WE ARE REQUIRED BY LAW TO PROTECT HEALTH
CARE INFORMATION ABOUT YOU
We are required by law to protect the privacy
of health care information about you and that identifies you. This
may be information about health care services that we provided to
you. It may also be information about your past, present, or future
health care condition.
We
are also required by law to provide you with this Privacy Notice
explaining our legal duties and privacy practices with respect to
health care information. We are legally bound to follow the terms of
this Notice. In other words, we are only allowed to use and disclose
health care information in the manner that we have described in this
Notice.
We may change the terms of this Notice in the
future. We reserve the right to make changes and to make the new
Notice effective for all health care information that we maintain.
If we make changes to the Notice, we will:
• Post the new Notice in our waiting area
• Have copies of the new Notice available upon
request
• Post the new Notice on our website located at
www.1csa.net
Understanding Your Health Record and
Information
Each time you visit a hospital, physician or
other healthcare provider, a record of your visit is made.

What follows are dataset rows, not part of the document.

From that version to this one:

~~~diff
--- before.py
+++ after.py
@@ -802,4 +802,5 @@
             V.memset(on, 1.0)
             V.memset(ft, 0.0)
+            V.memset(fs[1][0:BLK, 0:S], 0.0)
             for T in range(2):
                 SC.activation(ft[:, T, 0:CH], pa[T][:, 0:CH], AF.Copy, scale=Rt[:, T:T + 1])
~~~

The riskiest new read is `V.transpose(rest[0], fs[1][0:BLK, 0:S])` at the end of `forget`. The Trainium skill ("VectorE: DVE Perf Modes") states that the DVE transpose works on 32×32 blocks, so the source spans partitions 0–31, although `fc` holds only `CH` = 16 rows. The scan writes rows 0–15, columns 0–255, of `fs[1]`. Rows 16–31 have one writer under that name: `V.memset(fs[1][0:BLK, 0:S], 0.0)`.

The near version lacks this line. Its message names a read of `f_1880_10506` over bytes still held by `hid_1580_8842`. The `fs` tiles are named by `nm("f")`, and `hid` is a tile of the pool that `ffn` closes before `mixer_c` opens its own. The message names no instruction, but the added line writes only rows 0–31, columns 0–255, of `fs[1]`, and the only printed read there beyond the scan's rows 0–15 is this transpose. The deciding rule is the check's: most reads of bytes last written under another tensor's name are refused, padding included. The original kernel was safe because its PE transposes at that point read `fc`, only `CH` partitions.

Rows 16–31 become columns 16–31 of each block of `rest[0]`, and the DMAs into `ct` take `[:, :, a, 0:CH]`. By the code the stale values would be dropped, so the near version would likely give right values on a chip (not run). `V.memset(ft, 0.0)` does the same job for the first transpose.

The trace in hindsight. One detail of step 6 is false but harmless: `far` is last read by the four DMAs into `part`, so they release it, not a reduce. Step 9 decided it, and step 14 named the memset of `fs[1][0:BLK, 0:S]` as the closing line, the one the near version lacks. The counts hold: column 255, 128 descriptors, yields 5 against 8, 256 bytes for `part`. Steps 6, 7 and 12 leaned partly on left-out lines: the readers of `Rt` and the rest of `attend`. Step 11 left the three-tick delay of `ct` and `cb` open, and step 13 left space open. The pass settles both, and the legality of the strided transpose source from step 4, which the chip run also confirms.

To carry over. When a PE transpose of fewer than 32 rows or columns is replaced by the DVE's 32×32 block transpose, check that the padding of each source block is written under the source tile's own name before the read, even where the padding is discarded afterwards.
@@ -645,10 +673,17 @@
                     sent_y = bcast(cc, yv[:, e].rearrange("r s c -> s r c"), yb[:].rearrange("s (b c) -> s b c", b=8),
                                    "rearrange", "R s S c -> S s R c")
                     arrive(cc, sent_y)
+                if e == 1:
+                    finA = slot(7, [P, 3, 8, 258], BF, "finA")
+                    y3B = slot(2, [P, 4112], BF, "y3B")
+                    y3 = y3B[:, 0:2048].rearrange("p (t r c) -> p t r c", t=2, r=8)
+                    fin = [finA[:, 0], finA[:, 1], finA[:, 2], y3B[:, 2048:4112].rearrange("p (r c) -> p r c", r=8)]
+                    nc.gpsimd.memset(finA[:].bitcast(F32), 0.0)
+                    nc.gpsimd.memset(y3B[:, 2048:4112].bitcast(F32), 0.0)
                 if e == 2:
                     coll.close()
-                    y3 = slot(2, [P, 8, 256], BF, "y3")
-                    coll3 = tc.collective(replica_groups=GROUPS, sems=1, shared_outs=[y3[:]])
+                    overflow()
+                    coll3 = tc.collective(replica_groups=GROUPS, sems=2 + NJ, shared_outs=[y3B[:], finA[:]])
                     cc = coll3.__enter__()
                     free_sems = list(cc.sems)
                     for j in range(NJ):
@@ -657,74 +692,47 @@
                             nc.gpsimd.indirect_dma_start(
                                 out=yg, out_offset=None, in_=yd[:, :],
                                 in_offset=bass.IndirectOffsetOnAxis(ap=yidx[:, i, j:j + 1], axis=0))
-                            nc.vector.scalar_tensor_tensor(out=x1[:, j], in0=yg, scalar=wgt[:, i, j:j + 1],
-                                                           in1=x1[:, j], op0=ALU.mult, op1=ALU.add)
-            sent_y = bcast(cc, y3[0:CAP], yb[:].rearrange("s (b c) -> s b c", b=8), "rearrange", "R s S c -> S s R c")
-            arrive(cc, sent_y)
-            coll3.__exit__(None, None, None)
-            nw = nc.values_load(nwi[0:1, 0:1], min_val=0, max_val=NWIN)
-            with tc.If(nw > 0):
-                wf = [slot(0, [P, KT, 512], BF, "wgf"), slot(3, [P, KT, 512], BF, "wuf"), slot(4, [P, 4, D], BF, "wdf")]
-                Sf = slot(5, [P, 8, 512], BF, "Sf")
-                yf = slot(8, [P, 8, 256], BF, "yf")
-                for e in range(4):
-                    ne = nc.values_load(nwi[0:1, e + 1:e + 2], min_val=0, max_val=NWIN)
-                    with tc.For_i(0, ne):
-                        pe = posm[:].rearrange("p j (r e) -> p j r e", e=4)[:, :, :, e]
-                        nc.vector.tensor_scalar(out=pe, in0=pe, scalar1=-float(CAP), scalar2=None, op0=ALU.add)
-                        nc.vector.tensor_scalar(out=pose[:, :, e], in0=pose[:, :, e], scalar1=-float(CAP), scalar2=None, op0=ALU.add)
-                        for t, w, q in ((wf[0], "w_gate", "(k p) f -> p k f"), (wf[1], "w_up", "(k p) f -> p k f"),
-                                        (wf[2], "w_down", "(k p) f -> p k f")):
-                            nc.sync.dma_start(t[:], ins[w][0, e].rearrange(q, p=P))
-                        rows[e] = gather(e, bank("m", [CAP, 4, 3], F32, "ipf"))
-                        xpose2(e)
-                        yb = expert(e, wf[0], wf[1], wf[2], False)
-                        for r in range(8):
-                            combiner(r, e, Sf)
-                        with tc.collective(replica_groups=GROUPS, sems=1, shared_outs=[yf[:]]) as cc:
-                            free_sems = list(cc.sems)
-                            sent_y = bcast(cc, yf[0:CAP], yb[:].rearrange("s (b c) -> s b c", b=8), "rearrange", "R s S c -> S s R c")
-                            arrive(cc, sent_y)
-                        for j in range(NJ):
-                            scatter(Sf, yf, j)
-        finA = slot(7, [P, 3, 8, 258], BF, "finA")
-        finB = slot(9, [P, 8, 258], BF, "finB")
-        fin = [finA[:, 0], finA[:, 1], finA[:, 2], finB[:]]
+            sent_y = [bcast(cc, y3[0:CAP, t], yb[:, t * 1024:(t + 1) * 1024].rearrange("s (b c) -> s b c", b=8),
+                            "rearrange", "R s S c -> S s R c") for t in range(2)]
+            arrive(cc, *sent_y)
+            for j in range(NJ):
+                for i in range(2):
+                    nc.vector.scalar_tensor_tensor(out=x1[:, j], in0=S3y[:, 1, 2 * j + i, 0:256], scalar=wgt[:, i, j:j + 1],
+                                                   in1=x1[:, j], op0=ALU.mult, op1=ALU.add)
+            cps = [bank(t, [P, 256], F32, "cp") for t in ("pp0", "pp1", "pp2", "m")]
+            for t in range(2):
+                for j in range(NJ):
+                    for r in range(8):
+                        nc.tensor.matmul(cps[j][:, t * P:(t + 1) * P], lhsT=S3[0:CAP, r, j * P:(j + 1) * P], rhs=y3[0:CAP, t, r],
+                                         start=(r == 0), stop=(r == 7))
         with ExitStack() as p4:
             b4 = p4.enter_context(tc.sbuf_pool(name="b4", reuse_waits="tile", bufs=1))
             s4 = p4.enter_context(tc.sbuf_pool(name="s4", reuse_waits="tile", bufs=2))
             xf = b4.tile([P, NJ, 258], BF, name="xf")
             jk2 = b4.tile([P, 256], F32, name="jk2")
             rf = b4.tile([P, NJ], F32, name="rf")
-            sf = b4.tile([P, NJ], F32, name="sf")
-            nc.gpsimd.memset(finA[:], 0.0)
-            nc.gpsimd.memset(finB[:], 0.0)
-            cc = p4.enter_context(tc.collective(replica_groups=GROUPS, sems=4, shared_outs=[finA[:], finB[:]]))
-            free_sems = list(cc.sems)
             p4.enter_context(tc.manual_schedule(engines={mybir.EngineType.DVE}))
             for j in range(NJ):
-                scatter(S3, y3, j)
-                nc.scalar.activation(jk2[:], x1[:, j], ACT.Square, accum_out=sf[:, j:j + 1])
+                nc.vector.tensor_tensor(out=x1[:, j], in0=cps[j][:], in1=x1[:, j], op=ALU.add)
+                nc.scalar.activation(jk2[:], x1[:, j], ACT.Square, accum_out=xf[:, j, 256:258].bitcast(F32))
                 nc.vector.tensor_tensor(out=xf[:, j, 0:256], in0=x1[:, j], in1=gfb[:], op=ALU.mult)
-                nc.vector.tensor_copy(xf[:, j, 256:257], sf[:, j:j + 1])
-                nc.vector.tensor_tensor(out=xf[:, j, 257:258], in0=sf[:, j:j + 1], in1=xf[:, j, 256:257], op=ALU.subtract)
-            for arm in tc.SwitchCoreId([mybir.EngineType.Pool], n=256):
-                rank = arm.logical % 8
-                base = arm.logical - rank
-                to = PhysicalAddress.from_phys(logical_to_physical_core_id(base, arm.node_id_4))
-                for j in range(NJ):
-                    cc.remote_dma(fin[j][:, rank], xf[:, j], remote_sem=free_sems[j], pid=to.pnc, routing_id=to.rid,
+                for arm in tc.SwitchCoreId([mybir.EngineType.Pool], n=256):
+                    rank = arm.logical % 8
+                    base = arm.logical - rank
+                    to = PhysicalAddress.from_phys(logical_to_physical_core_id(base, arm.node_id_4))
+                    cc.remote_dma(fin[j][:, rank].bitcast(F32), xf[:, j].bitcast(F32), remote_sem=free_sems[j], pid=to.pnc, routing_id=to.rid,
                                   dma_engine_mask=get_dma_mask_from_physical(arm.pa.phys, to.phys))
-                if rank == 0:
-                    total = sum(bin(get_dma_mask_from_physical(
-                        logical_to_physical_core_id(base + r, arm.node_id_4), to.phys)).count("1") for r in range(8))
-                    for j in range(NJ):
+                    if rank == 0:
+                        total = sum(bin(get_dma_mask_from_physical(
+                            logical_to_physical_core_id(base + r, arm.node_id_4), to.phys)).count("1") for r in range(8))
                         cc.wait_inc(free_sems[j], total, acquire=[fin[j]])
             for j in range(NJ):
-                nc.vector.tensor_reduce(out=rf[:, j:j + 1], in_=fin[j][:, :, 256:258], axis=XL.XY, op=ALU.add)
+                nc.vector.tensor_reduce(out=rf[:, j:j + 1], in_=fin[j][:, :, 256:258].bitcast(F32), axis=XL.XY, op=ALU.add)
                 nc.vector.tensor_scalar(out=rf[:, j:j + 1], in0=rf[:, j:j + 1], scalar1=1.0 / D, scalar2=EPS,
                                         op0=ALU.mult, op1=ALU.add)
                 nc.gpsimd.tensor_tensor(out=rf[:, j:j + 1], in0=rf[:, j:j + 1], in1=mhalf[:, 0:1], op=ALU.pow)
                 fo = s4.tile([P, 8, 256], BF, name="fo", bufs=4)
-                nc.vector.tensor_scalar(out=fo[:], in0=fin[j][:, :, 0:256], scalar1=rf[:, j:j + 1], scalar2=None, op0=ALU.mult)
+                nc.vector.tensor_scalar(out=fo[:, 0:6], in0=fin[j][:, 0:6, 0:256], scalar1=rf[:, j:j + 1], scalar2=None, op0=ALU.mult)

Typically, this record contains your symptoms, examination and test
results, diagnosis, treatment and a plan for future care or
treatment. This information, which is often referred to as your
health or medical record, serves as a basis for planning your care
as well as a legal document describing the care you received.
Authorization-
As a general rule, Community Support Agency
will not disclose healthcare information about you outside our
organization without authorization (signed permission) from you or
your legally responsible person/personal representative unless
otherwise permitted/required by state and federal
confidentiality/privacy laws. If you sign an authorization allowing
us to disclose healthcare information about you, you may later
revoke or cancel it (except in very limited
circumstances
related to insurance coverage). If you would like to revoke your
authorization, you may do so orally to a Release of Information
Clerk or Medical Record Manager or in writing by filling out a
revocation form. You may obtain these forms from the receptionist at
the Community Support Agency in Delco, NC. When an authorization is
revoked, Community Support Agency will follow your instructions
except to the extent that we have already relied upon your
authorization and taken some action.
How We May Use and Disclose Your
Healthcare Information
We use and disclose healthcare information
about clients every day. This section of the notice explains in some
detail how we may use and disclose healthcare information about you
in order to provide healthcare, obtain payment for healthcare and
operate our business efficiently. As stated above, as a general
rule, Community Support Agency will not use/disclose healthcare
information about you outside our organization without authorization
from you unless otherwise permitted or required by state and federal
confidentiality/privacy laws. The following offers more description
and some examples of our potential uses/disclosures of your
healthcare information.
IF YOU ARE BEING SEEN FOR A SUBSTANCE ABUSE PROBLEM, THIS
USES/DISCLOSURE SECTION OF THE PRIVACY NOTICE DOES NOT APPLY TO
YOU. PLEASE READ THE SUBSTANCE
ABUSE USES AND DISCLOSURES SECTION.
NOTE: THE REST OF THE SECTIONS OF THIS NOTICE DO APPLY TO YOU –
RIGHTS AND HOW TO FILE A COMPLAINT.
Treatment: We will use your health information for treatment. For
example, information
obtained about you by a therapist,
psychiatrist, case manager, nurse or other member of your
healthcare team will be recorded in your
record and used to determine the course of treatment
that should work best for you. Members of
your healthcare team will also record goals that you
established and the interventions used to
help you reach your goals. Your psychiatrist will also
record information about medications they
have prescribed for you as well as your response to
these medications. We may disclose
information to other treatment providers that contract with us.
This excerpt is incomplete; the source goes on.